Brooke’s Note: What I wrote about TD Ameritrade the other day in relation to its innovative UMA program is also true with regard to Fidelity: Neither company is content any longer to merely follow Schwab. Fidelity showed yesterday that it continues to making bold moves with its technology. Today’s article shows it is also willing to take a risk with how it charges RIAs for services. Typically only market leaders dare to pioneer price increases. Fidelity’s new $10,000 annual fee on micro-RIAs won’t be popular with those affected but it may be the right move for its business.

The smallest RIAs on the Fidelity Institutional Wealth Services platform will soon have to pay a much larger custody fee.

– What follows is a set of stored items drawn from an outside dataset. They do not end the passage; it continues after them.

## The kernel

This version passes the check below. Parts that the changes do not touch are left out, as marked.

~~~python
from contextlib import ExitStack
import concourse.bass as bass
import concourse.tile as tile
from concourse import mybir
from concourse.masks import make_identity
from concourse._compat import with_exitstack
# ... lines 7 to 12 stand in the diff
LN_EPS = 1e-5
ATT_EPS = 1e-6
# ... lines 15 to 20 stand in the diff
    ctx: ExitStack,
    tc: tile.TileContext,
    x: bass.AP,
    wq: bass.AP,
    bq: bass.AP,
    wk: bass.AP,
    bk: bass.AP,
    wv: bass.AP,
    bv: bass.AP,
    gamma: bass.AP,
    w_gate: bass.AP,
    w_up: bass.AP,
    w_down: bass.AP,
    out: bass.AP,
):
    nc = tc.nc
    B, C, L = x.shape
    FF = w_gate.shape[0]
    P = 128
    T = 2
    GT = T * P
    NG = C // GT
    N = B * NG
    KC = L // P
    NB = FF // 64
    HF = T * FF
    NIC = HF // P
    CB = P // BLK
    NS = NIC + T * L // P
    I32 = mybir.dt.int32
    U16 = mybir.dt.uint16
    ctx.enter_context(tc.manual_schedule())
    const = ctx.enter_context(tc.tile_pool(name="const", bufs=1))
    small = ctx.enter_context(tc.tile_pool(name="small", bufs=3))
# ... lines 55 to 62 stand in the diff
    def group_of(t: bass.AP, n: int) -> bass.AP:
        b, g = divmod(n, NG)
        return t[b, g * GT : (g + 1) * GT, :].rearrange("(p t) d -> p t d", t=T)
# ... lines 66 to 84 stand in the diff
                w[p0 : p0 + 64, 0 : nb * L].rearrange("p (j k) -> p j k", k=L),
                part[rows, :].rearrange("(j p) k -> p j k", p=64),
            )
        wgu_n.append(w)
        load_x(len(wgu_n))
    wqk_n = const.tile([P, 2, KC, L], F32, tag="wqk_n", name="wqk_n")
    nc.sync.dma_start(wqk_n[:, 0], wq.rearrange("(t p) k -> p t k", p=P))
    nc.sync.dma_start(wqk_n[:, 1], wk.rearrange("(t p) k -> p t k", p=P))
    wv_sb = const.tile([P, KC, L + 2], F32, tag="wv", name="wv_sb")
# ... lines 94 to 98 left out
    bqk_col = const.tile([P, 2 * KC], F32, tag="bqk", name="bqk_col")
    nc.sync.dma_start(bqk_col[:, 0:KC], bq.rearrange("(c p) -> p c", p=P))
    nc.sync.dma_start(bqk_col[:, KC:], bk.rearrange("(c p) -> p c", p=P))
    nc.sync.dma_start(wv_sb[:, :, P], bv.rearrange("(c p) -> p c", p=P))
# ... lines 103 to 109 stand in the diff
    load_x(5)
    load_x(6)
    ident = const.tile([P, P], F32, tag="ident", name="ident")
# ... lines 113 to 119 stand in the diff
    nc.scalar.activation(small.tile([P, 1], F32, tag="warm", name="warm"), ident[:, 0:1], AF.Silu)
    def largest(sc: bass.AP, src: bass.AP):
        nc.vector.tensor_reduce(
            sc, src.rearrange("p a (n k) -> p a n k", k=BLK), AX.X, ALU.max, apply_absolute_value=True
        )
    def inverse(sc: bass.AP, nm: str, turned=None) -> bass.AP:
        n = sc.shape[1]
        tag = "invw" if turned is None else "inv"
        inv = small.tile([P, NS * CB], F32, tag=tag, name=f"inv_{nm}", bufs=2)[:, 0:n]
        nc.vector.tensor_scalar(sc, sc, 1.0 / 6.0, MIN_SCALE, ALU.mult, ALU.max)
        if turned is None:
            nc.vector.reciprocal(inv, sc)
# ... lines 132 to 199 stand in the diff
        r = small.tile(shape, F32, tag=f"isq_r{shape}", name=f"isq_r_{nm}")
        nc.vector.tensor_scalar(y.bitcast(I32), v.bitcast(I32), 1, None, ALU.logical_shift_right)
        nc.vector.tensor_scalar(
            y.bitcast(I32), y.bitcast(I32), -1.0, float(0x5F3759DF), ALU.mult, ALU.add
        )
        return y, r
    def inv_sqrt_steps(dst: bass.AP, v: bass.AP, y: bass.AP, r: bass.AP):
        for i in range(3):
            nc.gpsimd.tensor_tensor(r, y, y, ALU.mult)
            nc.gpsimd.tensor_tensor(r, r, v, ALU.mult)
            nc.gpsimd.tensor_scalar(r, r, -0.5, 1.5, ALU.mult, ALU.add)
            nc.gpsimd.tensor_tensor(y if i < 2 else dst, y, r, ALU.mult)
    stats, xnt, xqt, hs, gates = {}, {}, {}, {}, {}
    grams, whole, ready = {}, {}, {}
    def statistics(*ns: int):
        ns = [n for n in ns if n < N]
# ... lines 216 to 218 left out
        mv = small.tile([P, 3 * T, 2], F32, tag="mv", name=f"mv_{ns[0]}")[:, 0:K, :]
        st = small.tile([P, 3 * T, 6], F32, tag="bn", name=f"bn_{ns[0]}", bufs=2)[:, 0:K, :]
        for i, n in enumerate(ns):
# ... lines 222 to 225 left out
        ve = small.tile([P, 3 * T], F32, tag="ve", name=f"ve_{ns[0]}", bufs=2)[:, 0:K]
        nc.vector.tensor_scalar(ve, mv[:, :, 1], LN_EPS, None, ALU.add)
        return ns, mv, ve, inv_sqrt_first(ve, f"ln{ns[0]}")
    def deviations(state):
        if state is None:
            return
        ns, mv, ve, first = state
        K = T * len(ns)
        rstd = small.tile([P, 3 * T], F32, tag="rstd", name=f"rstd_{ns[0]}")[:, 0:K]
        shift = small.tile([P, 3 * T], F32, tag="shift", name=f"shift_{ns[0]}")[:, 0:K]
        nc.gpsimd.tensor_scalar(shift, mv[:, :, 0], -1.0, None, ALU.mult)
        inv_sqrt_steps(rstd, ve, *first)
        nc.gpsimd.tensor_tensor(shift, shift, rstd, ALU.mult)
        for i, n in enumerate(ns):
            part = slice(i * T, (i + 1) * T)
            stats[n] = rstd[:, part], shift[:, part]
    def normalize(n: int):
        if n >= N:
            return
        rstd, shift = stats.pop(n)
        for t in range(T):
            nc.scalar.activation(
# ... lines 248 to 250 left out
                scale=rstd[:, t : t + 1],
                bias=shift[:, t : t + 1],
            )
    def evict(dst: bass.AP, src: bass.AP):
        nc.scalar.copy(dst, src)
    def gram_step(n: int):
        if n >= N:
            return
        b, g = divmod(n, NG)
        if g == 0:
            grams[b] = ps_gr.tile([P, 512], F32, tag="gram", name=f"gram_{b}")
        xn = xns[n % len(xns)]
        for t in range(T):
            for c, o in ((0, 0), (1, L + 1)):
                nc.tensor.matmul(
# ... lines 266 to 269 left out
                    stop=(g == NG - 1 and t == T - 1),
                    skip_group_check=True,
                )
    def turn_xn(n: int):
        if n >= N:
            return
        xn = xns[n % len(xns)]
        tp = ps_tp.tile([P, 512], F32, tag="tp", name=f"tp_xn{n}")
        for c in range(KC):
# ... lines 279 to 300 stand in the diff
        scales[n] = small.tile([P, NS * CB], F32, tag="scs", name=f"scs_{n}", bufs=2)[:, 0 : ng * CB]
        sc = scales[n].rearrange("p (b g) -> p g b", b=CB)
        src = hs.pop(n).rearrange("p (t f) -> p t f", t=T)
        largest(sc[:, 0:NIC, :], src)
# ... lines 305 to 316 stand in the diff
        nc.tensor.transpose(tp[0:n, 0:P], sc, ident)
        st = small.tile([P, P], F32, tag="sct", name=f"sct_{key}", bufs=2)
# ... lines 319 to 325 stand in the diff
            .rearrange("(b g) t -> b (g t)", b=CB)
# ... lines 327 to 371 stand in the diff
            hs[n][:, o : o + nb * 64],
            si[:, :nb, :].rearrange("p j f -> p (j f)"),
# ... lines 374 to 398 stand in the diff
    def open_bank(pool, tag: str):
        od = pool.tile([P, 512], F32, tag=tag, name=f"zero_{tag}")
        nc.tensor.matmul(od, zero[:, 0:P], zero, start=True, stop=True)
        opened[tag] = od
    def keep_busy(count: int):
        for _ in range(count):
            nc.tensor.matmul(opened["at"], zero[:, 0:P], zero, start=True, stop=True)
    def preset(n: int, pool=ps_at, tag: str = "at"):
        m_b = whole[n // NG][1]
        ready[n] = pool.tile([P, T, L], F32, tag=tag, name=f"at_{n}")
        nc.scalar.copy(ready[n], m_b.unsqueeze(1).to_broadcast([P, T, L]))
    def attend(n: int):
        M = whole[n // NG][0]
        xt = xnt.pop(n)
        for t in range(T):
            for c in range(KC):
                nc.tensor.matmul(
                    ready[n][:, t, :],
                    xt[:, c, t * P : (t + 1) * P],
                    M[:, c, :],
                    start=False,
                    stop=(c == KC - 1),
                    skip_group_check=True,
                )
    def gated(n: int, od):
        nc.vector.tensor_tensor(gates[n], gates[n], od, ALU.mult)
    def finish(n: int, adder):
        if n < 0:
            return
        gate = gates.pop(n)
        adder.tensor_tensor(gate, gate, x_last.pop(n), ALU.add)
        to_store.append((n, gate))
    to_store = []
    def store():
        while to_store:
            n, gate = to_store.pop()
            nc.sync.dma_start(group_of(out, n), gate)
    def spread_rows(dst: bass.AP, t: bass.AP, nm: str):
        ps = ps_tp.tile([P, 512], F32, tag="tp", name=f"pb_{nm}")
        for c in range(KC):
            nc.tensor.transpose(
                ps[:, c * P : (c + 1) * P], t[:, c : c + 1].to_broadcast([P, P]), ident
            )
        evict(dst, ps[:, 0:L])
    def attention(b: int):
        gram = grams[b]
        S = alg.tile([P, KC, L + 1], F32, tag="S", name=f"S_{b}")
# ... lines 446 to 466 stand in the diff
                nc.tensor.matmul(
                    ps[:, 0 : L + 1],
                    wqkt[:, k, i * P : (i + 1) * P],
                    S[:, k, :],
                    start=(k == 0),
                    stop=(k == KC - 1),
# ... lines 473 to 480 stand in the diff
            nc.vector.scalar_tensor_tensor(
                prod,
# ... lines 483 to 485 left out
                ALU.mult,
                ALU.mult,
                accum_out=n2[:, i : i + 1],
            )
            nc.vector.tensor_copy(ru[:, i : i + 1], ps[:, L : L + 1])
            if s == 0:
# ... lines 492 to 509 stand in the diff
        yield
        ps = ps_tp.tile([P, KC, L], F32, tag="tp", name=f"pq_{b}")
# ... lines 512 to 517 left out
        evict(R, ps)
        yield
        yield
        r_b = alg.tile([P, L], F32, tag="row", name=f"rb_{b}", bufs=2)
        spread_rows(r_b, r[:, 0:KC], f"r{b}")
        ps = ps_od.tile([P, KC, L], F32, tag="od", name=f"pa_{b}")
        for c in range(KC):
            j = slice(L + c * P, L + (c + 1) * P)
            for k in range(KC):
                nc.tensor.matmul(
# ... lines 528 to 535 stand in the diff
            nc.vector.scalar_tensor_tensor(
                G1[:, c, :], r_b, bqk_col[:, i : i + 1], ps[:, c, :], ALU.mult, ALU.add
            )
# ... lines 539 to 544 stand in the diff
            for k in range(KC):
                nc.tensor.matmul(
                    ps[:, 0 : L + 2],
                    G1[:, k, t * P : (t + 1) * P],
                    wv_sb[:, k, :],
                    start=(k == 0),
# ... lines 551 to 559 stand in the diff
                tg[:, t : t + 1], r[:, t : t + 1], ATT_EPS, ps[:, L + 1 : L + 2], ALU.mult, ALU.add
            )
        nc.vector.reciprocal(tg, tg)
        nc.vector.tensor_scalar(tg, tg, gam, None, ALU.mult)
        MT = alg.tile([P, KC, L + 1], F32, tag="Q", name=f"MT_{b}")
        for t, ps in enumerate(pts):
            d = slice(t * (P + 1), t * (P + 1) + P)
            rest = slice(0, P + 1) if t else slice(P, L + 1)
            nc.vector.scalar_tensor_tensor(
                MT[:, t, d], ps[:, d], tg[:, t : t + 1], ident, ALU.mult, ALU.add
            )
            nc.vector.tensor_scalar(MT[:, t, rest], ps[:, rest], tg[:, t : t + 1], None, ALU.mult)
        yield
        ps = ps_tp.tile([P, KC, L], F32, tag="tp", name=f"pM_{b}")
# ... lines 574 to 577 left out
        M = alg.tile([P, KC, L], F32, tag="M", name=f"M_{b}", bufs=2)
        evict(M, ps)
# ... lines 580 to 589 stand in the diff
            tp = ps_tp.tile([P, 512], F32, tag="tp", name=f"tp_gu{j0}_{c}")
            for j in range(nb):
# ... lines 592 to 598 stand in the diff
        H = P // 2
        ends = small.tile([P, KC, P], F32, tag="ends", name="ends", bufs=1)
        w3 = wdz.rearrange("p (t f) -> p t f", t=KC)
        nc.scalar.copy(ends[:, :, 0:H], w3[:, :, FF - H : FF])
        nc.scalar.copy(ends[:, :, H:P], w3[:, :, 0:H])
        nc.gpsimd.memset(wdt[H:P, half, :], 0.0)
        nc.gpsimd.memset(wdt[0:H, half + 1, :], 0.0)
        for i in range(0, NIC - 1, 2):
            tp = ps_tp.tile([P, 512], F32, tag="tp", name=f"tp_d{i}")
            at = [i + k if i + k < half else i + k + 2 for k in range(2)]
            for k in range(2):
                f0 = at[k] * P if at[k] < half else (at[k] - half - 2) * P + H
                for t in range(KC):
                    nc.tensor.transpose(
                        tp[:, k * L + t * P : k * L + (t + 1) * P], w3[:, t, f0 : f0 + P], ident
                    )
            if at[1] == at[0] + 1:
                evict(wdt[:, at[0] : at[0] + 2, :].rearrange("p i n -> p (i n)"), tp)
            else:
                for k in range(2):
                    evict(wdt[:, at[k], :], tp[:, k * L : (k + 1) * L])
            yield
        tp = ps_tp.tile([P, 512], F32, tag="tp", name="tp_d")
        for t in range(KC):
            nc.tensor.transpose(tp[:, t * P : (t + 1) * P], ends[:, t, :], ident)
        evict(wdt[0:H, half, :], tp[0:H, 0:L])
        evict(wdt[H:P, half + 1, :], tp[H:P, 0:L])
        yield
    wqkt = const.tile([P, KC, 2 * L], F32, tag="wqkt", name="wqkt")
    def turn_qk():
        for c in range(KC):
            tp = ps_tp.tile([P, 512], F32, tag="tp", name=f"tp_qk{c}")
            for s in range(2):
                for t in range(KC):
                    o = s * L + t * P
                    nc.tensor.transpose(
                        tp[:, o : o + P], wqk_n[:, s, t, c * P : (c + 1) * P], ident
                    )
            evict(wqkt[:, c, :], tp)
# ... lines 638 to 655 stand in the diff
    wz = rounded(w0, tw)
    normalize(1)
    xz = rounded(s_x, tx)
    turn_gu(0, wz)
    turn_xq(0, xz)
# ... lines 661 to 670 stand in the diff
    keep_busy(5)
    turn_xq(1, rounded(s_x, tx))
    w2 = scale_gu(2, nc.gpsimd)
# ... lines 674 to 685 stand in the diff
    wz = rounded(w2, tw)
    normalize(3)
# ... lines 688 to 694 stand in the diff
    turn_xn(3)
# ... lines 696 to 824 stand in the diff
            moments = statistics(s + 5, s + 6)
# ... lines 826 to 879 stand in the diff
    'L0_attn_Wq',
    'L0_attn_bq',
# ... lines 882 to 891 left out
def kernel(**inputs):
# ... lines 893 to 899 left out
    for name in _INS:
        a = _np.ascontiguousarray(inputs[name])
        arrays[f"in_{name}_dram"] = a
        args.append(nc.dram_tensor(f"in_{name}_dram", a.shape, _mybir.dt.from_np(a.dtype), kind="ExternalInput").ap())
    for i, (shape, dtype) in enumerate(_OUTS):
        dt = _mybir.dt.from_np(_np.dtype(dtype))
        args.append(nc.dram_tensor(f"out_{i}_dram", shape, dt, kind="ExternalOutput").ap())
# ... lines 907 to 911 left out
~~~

Registered investment advisors who keep fewer than $10 million of assets parked with the Boston-based RIA custodian will need to pay a quarterly fee of $2,500, starting with a bill on Dec. 31.

This represents a doubling of the current $1,250 fee it charges these micro advisors and it may be the largest such fee in the industry; Schwab charges advisors of this size $1,200.

Industry ramifications

Fidelity’s move is having ramifications in the industry, with custodians including Scottrade, Trade-PMR and Shareholders Service Group that don’t charge a fee saying they already see signs of an uptick in business. TD Ameritrade has traditionally been a haven for emerging advisors and it will continue to capitalize on the market without imposing any fees, according to a spokeswoman.

Fidelity, which notified advisors about the change a couple of months ago, is working on upgrading its service across all of its advisors – an effort that is requiring an investment in more people, according to Mike Durbin, president of Fidelity Institutional. The timing of the fee increase is tied to this service effort. See: Goldman aims to make red carpet service for RIAs universal at Fidelity Investments.

Formerly Fidelity made heavier use of call centers, but now every client has a Fidelity relationship manager in addition to a dedicated service team. See: Fidelity names buck-stops-here service czar for all of its financial advisory channels.

The fee increase is not popular with the advisors, Durbin allows.

Negative reaction

“We’re very comfortable with the move but as you might imagine, advisors have reacted negatively. They can intellectually understand what we’re trying to do. It’s an increase and they are small businesses so any increase [hurts].”

Other Fidelity RIAs say they have been recently subjected to other changes. Advisors with less than $30 million of AUM can no longer park alternative assets with Fidelity, confirms Steve Austin, spokesman for Fidelity.

“Fidelity continues to support alternative investments for many of our clients, as we have for years. Clients with less than $30 million in total assets under management need to choose a new custody solution for any alternative investments on our platform.”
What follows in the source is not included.